There is no physical reason the world cannot completely displace fossil fuels from the global economy by 2050.

Andrew Blakers of the ANU School of Engineering points this out in a Conversation article Despairing about climate change? These 4 charts on the unstoppable growth of solar may change your mind.

His charts show that renewable sources, particularly solar, are on an extraordinary path of compound growth worldwide.

He also points out that in terms of per-capita renewable energy generation Australia is up there with the best European countries, the only difference being our comparatively heavy reliance on solar energy, while in Europe wind energy dominates. That difference is a function of latitude and land availability.

Blakers is also optimistic about Snowy 2.0, in spite of its problems. In another Conversation article – I’m not an apologist for the Snowy 2.0 hydro scheme – but let’s not obsess over the delays and cost blowouts —he defends the scheme. He writes that “the hold-up won’t noticeably slow the transition to renewable energy. The shift is driven by the compelling price advantage of solar and wind over coal and gas.”

Its cost blowout is unfortunate. At $2 billion, as originally estimated, it was almost too good to be true, but even at $9 billion, it is “still small compared to the $17 billion Australia spends collectively each year on rooftop solar, windfarms, solar farms, electricity storage and powerlines.”

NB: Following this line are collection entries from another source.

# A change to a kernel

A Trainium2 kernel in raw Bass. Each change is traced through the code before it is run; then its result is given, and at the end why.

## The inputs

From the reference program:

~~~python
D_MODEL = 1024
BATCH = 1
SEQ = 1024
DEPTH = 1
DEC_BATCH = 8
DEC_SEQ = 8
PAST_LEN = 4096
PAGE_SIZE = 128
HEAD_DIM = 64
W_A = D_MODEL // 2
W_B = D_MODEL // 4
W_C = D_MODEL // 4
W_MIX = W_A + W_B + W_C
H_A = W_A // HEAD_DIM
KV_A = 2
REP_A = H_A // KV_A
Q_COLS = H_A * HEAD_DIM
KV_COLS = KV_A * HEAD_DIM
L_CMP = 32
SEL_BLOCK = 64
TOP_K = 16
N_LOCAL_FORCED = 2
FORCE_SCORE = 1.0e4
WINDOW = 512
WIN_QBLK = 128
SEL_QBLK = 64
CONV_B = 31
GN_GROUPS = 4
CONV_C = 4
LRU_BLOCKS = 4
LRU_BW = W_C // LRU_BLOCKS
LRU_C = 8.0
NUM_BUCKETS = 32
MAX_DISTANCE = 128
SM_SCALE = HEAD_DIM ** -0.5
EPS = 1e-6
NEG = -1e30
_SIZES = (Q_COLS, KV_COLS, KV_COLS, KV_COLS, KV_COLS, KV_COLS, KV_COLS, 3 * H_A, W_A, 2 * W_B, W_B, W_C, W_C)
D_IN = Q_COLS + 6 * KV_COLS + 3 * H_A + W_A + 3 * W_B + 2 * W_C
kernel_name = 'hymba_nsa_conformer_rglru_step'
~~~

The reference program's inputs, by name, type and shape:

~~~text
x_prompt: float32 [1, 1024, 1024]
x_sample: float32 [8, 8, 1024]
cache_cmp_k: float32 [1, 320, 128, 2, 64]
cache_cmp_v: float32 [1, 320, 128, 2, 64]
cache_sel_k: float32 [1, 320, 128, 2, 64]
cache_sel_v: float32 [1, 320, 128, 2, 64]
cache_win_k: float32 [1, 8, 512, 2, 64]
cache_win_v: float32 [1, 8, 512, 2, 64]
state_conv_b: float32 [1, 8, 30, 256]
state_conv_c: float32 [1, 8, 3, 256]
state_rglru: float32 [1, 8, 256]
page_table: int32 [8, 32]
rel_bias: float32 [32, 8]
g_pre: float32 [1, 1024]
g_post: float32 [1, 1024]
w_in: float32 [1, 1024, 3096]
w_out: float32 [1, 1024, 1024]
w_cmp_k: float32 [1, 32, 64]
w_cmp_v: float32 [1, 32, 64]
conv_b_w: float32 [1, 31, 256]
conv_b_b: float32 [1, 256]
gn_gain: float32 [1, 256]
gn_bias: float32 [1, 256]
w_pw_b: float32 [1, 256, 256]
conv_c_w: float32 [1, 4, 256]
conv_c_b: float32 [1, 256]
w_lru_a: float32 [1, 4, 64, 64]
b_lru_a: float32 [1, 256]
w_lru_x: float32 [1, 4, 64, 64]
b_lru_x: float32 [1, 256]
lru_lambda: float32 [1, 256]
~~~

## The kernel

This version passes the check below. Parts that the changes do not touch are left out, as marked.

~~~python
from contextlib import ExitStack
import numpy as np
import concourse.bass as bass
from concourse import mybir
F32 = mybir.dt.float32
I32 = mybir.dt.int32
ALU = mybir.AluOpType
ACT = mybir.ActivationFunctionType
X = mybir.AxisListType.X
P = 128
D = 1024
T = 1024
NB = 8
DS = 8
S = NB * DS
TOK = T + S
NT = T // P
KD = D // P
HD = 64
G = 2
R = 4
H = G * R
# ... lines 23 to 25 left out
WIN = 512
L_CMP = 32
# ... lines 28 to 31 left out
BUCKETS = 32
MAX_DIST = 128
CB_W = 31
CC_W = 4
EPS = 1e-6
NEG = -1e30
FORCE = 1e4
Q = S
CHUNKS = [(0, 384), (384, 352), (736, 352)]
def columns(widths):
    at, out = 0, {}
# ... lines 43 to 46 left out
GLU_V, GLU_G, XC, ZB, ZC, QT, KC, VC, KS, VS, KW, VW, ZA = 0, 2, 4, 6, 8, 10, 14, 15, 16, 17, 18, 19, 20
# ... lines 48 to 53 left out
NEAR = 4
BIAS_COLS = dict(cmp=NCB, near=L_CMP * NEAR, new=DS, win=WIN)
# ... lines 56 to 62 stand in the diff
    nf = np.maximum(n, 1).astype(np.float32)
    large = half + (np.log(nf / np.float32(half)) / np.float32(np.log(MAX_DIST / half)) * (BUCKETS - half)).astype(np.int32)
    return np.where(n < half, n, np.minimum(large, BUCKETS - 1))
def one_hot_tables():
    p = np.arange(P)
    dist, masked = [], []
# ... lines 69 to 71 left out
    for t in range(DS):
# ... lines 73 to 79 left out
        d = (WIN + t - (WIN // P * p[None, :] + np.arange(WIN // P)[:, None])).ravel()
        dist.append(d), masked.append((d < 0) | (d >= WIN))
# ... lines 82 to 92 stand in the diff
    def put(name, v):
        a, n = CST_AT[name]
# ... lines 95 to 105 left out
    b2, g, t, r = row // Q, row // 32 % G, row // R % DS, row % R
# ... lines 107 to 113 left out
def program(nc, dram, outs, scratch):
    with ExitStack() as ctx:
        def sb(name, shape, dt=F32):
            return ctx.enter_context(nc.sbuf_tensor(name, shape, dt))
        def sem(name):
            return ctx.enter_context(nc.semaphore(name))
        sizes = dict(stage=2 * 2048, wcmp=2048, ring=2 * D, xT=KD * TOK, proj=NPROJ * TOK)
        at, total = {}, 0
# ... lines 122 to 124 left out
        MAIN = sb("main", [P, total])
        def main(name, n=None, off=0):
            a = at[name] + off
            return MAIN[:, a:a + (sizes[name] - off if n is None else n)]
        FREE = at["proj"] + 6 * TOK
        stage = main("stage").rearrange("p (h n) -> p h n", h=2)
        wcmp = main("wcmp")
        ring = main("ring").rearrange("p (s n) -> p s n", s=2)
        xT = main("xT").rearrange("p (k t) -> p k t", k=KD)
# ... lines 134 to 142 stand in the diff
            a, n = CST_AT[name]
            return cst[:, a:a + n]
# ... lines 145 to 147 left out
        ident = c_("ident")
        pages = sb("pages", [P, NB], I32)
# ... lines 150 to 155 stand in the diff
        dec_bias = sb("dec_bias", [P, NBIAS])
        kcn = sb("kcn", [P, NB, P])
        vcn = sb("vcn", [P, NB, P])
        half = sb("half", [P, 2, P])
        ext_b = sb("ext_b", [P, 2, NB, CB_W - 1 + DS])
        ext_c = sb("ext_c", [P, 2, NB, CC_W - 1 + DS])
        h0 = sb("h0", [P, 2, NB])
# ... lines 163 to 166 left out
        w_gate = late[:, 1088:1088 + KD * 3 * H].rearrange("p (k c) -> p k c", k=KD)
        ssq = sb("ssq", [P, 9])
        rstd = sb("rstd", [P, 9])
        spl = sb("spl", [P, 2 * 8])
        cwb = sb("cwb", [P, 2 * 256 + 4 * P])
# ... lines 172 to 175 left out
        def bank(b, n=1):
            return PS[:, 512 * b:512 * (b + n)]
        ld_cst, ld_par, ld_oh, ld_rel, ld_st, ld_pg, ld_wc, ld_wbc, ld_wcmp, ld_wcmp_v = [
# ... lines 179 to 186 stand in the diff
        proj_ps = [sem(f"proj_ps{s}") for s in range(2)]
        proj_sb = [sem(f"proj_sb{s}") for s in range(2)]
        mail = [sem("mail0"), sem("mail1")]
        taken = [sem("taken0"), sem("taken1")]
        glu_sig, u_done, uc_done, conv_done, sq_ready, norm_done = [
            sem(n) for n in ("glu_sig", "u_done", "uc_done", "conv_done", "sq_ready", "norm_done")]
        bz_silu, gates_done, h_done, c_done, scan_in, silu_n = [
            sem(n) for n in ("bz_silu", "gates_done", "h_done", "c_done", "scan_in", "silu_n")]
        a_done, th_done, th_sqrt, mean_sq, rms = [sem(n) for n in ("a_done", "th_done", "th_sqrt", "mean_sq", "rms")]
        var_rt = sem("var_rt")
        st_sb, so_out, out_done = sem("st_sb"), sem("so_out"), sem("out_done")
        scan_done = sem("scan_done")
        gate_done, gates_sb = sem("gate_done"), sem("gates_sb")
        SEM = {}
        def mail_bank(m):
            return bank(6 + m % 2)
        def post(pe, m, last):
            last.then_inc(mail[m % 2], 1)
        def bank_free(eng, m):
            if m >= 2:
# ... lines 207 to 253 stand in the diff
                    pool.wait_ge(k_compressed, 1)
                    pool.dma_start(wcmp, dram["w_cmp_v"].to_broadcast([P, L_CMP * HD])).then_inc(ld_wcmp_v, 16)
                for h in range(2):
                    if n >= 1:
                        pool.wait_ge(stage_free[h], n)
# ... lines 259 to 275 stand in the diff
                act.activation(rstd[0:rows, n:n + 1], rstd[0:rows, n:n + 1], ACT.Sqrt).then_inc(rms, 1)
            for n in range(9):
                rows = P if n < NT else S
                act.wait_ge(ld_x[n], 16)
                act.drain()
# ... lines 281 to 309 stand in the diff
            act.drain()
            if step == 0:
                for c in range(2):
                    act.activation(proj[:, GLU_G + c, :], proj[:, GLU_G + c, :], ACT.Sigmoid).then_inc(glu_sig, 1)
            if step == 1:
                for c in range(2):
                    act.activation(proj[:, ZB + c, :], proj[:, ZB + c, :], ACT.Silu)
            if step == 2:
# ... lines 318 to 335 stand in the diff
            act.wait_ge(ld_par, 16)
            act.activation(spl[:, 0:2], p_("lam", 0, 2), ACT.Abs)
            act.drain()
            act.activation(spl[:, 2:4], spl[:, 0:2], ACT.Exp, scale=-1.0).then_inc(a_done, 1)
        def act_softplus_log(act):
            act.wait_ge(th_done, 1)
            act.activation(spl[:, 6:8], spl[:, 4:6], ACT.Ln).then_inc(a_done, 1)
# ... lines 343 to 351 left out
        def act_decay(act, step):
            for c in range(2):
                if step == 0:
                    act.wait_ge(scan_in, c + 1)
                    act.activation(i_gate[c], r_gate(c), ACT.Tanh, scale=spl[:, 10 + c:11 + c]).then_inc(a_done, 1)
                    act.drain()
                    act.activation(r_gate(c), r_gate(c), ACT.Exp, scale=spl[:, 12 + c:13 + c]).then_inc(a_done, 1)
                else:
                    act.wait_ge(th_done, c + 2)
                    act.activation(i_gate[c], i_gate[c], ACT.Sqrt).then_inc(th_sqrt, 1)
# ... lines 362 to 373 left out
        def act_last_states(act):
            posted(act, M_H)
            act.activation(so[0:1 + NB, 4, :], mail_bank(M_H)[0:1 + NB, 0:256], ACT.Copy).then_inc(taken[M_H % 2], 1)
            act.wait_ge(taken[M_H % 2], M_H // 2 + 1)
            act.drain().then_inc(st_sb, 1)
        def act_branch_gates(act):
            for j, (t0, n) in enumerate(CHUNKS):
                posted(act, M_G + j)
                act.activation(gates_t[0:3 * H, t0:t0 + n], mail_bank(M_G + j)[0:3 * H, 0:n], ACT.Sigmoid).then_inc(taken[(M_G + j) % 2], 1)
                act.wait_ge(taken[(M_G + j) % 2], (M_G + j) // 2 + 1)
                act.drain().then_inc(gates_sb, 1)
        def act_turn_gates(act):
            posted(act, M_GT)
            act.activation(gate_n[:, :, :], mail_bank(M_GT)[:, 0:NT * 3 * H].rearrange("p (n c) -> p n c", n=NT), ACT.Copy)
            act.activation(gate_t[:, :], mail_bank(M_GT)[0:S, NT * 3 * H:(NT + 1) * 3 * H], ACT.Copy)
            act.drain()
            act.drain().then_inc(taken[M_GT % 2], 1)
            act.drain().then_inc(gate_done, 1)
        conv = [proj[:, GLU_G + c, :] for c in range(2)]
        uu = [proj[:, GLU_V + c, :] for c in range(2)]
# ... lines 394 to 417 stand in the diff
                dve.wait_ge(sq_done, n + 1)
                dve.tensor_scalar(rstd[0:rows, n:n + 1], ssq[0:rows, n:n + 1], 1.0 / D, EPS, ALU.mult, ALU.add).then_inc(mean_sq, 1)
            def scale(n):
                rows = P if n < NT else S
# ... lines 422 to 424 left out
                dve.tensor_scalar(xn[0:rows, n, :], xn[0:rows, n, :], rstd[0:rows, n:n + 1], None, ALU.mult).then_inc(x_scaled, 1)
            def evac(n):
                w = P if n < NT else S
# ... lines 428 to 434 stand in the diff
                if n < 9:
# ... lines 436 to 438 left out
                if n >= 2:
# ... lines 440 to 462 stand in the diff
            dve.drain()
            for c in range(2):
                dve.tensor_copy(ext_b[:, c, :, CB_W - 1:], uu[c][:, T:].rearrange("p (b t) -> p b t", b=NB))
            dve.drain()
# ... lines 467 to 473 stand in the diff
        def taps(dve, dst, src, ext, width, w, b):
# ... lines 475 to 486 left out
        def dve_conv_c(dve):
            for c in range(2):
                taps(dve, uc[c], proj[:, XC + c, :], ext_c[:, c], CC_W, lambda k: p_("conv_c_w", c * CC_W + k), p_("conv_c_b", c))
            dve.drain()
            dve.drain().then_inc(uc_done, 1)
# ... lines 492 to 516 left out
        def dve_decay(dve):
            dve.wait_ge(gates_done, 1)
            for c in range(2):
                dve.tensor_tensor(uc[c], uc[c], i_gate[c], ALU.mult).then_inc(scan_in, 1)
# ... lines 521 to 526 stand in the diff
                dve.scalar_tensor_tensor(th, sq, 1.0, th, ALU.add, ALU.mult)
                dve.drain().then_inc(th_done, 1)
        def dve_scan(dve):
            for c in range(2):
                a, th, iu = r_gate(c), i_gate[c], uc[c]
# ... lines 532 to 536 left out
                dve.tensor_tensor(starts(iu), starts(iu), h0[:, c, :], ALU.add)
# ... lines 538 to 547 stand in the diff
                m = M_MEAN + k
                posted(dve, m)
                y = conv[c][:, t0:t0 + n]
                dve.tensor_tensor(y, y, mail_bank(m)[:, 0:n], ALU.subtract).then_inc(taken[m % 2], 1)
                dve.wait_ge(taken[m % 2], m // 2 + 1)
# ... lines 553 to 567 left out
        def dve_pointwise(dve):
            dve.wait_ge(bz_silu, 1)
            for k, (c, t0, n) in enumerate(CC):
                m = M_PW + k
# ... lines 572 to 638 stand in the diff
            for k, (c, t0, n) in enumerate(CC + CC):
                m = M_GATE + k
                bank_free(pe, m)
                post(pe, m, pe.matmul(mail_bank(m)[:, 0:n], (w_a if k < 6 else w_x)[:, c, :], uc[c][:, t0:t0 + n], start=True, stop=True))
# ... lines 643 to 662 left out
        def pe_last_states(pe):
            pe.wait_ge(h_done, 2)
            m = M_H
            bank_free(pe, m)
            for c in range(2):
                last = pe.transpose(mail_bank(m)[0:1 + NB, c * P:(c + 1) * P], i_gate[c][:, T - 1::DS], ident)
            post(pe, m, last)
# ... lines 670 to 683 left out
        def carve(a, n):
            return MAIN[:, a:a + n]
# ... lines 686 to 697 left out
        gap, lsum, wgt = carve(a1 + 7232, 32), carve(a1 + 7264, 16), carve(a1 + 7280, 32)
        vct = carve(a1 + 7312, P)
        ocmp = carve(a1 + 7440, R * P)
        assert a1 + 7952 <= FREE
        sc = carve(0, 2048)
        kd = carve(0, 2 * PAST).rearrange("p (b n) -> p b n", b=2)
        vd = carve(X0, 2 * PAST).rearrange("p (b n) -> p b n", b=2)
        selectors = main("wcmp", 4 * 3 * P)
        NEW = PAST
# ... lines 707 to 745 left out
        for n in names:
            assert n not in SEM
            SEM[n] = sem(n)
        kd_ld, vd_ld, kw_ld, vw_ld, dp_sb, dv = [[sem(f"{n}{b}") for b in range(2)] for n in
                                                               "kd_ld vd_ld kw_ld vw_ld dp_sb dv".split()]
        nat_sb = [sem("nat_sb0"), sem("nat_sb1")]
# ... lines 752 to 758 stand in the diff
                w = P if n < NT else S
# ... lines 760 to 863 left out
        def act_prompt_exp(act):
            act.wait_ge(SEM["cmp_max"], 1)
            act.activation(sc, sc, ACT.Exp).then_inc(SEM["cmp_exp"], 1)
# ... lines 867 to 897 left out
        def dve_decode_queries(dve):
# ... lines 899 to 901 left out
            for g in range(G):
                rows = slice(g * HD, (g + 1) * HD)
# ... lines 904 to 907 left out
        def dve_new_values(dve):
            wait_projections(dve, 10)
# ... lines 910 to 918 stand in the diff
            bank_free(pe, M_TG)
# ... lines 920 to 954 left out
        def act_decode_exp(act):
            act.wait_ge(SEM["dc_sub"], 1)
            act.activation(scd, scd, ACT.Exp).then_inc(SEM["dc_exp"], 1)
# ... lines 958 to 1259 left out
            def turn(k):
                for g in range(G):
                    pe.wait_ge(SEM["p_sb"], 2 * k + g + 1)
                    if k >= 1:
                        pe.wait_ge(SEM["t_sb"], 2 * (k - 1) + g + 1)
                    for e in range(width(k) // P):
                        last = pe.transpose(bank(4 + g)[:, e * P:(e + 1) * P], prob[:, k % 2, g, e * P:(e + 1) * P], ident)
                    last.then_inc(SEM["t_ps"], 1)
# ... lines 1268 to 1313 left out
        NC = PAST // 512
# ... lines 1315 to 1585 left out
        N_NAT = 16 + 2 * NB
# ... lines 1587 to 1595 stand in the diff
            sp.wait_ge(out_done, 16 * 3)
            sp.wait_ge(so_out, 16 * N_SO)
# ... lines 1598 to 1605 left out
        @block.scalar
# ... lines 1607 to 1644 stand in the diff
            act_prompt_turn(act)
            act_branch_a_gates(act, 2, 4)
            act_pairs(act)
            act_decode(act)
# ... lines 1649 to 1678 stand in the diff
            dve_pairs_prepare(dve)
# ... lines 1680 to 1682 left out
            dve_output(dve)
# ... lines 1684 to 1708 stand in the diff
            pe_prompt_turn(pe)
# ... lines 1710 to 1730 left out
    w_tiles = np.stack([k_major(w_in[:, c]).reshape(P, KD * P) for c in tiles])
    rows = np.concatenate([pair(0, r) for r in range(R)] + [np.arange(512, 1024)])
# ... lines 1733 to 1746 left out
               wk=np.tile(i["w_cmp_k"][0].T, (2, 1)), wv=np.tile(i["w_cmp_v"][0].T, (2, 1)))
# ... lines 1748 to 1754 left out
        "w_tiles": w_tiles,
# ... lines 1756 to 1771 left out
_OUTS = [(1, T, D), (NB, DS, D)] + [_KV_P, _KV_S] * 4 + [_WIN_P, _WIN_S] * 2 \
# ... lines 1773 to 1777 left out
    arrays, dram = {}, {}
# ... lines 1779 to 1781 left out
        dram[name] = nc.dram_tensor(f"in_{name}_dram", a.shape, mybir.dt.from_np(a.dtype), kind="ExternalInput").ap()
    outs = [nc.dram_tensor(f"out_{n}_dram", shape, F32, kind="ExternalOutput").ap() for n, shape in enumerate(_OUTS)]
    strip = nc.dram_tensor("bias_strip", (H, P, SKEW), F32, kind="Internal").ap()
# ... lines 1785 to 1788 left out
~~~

Snowy Hydro boss Dennis Barnes is understandably another defender of the project, even if he is unable to explain why $100 million spent on underground mapping was unable to protect against the tunnel boring machine becoming stuck in unstable ground. He is more optimistic about the scheme than its former boss, who asserts that the government’s 80 percent renewable energy target is bullshit.


Short haul flights

On Tuesday in France a ban on short haul flights came into effect. Domestic flights that can be covered by train in less than two-and-a-half hours are prohibited. This will go some way towards reducing airline emissions. Short-haul flights are particularly energy intensive, because a large proportion of fuel is consumed in getting a plane up to its flight level. In reducing flight movements the ban should also reduce airport congestion.

Because France has a high-standard train system, a lot of distance can be covered in two-and-a-half hours, including the 590 km trip from Paris to Bordeaux, for example. That’s pretty close to the 660 km from Canberra to Melbourne. If Australia had a proper train system flights such as Sydney-Newcastle and Sydney-Canberra could be scrapped.